= Problem requirements =
From the line that has "More of the" down to the final line of the listing below, transcribe every line exactly, and only those.

====== Study material

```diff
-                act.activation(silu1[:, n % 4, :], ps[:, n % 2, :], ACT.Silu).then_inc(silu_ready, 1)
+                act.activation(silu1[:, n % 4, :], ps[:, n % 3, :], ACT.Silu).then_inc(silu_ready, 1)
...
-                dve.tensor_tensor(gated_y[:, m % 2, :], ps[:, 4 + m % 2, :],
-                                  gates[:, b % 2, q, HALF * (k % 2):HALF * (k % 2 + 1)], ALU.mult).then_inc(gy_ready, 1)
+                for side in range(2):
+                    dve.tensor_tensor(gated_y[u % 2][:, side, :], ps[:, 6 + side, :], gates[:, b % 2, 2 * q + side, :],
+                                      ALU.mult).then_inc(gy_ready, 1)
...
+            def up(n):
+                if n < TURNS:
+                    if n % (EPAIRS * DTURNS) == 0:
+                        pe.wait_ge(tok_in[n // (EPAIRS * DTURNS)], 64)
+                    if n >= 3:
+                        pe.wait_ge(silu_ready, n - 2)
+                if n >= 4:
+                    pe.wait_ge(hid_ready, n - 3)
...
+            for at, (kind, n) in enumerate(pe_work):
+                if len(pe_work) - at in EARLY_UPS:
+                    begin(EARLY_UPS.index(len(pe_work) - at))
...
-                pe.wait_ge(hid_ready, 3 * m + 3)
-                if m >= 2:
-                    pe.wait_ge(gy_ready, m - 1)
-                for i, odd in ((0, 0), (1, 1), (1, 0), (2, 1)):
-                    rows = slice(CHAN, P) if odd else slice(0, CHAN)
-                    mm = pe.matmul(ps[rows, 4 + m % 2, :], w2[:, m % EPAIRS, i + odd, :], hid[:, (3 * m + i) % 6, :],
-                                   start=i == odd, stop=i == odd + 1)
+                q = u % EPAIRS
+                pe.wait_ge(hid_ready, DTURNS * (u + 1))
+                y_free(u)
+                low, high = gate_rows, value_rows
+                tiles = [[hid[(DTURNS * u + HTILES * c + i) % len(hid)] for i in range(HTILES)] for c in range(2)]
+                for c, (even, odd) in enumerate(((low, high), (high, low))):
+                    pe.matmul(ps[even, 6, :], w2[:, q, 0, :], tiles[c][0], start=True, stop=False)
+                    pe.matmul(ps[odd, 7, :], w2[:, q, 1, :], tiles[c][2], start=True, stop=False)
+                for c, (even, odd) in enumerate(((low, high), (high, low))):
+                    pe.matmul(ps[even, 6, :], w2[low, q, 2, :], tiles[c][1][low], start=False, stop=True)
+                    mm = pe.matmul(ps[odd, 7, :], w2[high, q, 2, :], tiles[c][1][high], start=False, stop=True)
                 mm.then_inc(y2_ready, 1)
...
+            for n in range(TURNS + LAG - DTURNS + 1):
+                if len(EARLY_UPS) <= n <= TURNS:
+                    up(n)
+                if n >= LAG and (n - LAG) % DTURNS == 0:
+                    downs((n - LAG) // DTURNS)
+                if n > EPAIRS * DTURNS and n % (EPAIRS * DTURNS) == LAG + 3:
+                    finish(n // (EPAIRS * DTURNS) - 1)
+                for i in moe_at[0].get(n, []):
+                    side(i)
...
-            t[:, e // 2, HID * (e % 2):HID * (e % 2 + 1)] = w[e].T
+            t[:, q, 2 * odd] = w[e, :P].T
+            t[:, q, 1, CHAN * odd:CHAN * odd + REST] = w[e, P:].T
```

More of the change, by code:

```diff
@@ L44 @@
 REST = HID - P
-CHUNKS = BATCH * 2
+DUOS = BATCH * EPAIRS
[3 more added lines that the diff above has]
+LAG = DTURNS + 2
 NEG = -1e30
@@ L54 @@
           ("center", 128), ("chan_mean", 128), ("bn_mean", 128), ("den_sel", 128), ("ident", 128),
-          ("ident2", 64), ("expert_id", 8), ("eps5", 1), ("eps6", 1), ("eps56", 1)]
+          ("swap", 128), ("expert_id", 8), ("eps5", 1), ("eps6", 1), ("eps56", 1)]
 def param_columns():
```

============

= Exercise solution =
More of the change, by code:

```diff
@@ L44 @@
 REST = HID - P
-CHUNKS = BATCH * 2
+DUOS = BATCH * EPAIRS
[3 more added lines that the diff above has]
+LAG = DTURNS + 2
 NEG = -1e30
@@ L54 @@
           ("center", 128), ("chan_mean", 128), ("bn_mean", 128), ("den_sel", 128), ("ident", 128),
-          ("ident2", 64), ("expert_id", 8), ("eps5", 1), ("eps6", 1), ("eps56", 1)]
+          ("swap", 128), ("expert_id", 8), ("eps5", 1), ("eps6", 1), ("eps56", 1)]
 def param_columns():
```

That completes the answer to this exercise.